И в ближайшие дни он тоже не мог избавиться от этого тревожного недоумения. Вообще, отчего-то так стало получаться, что чем больше думал Андрей Михайлович и о дневнике отца, и об Ирине, тем чаще он в той или иной мере начинал невольно и о себе думать, но о чем — он так и не сумел бы сказать, потому что это скорее были не какие-нибудь конкретные мысли, а лишь неясное беспокойное ощущение, какая-то тоска сердечная, что ли... Когда и себе самому не рад, и всему, даже вроде бы и нужному и толковому, что делаешь или говоришь...
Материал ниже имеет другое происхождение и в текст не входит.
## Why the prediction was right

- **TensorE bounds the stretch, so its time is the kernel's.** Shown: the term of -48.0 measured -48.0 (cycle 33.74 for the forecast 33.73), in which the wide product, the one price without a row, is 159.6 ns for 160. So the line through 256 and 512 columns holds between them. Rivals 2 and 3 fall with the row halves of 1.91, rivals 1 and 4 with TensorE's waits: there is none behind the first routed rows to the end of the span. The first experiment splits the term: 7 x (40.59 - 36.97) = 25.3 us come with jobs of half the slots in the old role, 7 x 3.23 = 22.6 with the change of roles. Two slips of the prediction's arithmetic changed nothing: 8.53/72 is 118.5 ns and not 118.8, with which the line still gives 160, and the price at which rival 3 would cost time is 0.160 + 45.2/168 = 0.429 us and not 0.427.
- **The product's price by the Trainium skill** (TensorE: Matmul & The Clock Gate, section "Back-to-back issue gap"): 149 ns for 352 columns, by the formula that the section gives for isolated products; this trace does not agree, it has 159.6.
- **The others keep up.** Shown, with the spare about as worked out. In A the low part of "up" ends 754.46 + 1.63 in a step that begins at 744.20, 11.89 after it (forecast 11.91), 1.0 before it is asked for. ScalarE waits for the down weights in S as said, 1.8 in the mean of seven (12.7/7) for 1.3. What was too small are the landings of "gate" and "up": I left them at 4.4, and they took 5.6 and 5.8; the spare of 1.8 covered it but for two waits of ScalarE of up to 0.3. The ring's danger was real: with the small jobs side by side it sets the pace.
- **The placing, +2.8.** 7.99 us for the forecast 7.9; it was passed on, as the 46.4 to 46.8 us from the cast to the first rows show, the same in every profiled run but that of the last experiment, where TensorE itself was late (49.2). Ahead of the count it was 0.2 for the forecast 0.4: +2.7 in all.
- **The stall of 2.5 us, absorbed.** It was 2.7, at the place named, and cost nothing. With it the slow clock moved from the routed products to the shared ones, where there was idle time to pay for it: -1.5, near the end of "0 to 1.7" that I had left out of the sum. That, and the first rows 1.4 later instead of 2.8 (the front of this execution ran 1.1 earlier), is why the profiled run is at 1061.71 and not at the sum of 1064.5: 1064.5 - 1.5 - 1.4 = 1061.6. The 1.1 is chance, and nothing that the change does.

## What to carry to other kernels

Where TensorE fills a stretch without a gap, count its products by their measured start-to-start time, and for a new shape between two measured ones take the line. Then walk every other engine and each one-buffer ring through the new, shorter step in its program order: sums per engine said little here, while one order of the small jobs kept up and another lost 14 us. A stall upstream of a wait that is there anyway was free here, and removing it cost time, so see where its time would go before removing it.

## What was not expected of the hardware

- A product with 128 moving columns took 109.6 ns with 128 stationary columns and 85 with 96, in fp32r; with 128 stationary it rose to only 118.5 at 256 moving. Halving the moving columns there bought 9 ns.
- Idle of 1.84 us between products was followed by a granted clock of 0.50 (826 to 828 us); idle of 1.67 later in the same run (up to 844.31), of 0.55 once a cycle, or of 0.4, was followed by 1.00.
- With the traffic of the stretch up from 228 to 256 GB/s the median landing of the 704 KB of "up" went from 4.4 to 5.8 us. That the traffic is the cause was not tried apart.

Теперь спокойнее всего ему бывало на работе, и чем суматошнее выдавался день, тем легче было на душе у Андрея Михайловича. С радостью и каким-то ожесточением он взваливал на себя даже те заботы, которые, за их неинтересностью, перепоручал обычно другим — Ивану Фомичу, например. Но если все этим были только довольны, хотя и удивлялись про себя неразборчивой вспышке энергии Андрея Михайловича, то Иван Фомич ходил все эти дни подавленный и растерянный, испытывая растущее беспокойство: ему уже начинало мерещиться, будто Каретников хочет показать, что он во многом и без него, Ивана Фомича, вполне может обойтись. Что же случилось? Почему Андрей Михайлович им недоволен?
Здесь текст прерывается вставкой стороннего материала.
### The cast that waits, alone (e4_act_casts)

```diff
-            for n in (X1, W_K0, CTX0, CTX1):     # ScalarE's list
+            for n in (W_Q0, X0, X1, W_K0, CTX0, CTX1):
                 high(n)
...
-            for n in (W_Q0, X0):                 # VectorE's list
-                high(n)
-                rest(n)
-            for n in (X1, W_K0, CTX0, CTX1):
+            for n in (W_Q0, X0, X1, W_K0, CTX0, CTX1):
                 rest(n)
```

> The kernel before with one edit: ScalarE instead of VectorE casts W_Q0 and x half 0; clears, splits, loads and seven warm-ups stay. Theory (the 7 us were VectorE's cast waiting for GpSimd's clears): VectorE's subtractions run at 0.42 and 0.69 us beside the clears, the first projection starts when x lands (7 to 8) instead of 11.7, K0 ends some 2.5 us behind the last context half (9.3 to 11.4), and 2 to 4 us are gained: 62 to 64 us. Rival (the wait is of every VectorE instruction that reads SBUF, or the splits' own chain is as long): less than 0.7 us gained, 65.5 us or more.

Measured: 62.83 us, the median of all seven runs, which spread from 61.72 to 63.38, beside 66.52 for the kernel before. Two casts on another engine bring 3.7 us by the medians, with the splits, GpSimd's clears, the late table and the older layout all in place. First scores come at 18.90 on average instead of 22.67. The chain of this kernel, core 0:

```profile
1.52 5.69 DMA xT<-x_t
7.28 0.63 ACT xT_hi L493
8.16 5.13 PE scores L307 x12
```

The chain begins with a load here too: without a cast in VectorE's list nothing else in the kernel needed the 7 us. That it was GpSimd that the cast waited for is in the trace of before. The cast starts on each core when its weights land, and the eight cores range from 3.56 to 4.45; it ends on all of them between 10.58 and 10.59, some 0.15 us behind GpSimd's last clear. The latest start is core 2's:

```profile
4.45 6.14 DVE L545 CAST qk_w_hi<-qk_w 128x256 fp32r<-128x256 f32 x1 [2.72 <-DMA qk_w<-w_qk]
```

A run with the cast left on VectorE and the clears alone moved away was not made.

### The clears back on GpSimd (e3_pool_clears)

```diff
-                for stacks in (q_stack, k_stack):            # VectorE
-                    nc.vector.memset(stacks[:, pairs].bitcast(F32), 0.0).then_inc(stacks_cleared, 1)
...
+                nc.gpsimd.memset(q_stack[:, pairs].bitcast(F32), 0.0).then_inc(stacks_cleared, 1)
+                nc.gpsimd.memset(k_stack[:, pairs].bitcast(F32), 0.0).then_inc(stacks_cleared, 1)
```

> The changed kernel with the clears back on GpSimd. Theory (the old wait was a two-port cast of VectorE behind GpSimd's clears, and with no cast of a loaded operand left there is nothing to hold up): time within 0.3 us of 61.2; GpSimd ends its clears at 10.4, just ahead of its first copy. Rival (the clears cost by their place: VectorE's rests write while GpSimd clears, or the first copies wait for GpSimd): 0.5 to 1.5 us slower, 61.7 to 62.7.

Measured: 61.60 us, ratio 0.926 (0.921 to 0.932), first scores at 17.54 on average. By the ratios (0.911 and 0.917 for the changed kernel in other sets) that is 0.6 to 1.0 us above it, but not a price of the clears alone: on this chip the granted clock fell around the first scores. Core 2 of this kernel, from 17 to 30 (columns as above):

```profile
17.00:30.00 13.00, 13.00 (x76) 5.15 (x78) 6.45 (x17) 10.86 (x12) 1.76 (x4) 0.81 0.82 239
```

Последней каплей, утвердившей Ивана Фомича в подозрении, что от него просто хотят избавиться, было то, что никогда Андрей Михайлович не любил разговаривать с родственниками умерших больных, всячески избегал этого и, зная, что Иван Фомич как-то умеет даже и в таких случаях ладить с людьми, ему чаще всего и перепоручал это тягостное дело, а тут вдруг он заявил, что сам хочет встретиться с родственниками, пусть их прямо к нему проведут.
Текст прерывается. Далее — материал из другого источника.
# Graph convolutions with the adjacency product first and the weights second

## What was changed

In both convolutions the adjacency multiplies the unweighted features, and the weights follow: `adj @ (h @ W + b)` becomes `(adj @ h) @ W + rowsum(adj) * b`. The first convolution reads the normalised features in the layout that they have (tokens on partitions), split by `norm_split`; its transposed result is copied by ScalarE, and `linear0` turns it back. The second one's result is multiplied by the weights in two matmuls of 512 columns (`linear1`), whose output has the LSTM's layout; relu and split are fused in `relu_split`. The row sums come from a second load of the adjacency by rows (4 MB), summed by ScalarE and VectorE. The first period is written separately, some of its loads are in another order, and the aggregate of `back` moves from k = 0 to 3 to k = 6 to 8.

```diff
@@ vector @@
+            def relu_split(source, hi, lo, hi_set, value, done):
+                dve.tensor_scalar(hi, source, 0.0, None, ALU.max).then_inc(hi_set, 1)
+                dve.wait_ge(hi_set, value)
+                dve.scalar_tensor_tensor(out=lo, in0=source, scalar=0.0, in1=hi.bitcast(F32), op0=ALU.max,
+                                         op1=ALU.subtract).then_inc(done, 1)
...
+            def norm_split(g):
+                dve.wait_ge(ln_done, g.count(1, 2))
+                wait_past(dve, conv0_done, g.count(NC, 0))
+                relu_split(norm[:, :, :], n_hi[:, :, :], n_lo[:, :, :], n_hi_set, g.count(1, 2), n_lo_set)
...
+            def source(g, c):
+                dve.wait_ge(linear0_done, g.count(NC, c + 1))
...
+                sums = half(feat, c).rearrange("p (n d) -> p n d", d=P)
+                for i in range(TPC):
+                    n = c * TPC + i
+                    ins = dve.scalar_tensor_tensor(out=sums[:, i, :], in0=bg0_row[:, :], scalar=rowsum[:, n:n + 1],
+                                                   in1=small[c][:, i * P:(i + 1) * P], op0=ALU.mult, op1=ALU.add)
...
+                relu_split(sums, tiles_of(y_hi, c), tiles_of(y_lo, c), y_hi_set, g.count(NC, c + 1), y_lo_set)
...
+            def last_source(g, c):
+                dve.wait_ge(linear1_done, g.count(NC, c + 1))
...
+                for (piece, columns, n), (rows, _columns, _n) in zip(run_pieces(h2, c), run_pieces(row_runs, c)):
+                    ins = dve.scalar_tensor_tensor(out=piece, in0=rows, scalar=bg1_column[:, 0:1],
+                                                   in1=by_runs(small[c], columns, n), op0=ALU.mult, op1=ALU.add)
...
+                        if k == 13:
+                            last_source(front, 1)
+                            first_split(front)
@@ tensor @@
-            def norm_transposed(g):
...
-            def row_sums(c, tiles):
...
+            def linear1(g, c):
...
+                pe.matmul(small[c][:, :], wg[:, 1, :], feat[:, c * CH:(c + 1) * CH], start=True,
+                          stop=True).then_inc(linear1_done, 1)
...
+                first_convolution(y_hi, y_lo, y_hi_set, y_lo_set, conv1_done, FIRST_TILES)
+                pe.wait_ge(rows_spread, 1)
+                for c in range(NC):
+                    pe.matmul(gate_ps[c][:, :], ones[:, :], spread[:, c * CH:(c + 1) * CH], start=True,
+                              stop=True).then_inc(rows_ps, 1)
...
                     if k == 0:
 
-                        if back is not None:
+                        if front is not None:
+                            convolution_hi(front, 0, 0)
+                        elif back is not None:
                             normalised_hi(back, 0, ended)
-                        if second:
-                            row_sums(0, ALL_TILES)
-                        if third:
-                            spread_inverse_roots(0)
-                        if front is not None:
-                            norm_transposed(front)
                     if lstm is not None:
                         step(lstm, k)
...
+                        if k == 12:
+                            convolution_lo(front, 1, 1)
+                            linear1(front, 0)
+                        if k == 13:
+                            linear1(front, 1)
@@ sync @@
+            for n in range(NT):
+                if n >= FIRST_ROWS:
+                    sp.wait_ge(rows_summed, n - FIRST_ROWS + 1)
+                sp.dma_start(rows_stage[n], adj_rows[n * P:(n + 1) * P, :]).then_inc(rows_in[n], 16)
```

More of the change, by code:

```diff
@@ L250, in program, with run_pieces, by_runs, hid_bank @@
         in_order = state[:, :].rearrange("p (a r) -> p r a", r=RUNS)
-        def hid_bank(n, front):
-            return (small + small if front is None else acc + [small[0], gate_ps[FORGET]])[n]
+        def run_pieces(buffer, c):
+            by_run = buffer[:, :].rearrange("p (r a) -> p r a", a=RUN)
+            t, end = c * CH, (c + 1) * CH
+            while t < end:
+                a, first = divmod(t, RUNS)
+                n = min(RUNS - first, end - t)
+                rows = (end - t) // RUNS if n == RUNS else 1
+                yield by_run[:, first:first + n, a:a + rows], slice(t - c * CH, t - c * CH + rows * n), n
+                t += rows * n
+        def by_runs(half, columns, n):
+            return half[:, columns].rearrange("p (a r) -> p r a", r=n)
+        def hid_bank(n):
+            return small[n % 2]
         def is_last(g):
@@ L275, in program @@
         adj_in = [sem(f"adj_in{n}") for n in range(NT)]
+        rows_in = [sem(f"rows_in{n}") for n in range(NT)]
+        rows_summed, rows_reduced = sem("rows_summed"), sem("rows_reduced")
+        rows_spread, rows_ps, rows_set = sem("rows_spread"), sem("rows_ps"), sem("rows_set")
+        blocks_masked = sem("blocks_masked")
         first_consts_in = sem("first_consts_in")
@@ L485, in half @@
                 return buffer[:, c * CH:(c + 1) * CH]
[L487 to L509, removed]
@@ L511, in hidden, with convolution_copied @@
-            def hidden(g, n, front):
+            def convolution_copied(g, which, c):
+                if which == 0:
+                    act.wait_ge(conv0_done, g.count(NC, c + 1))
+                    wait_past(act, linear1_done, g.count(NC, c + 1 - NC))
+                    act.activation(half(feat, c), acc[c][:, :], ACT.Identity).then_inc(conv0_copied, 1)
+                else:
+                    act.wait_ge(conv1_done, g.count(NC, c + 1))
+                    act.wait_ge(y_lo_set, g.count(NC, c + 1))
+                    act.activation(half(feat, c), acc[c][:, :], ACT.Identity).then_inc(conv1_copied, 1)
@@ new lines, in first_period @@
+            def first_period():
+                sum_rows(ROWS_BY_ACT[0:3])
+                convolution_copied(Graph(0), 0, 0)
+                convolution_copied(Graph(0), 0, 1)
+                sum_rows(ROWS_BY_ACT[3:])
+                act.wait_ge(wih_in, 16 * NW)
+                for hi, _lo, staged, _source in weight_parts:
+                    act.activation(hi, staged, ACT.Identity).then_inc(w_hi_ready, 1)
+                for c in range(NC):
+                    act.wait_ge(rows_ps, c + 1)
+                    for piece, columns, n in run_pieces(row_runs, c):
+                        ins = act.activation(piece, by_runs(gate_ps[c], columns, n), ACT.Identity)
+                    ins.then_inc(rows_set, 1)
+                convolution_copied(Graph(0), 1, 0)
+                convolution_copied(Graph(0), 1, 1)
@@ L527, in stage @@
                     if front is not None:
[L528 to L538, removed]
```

Иван Фомич хотел откровенно поговорить с Каретниковым, чтобы тот объяснил, в чем его, Ивана Фомича, упущения, какие к его работе претензии, но все откладывал пока, думая, что если в нем действительно больше не нуждаются, то, наверно, ни к чему тогда и выяснять. Чуть позже, чуть раньше — что от этого изменится?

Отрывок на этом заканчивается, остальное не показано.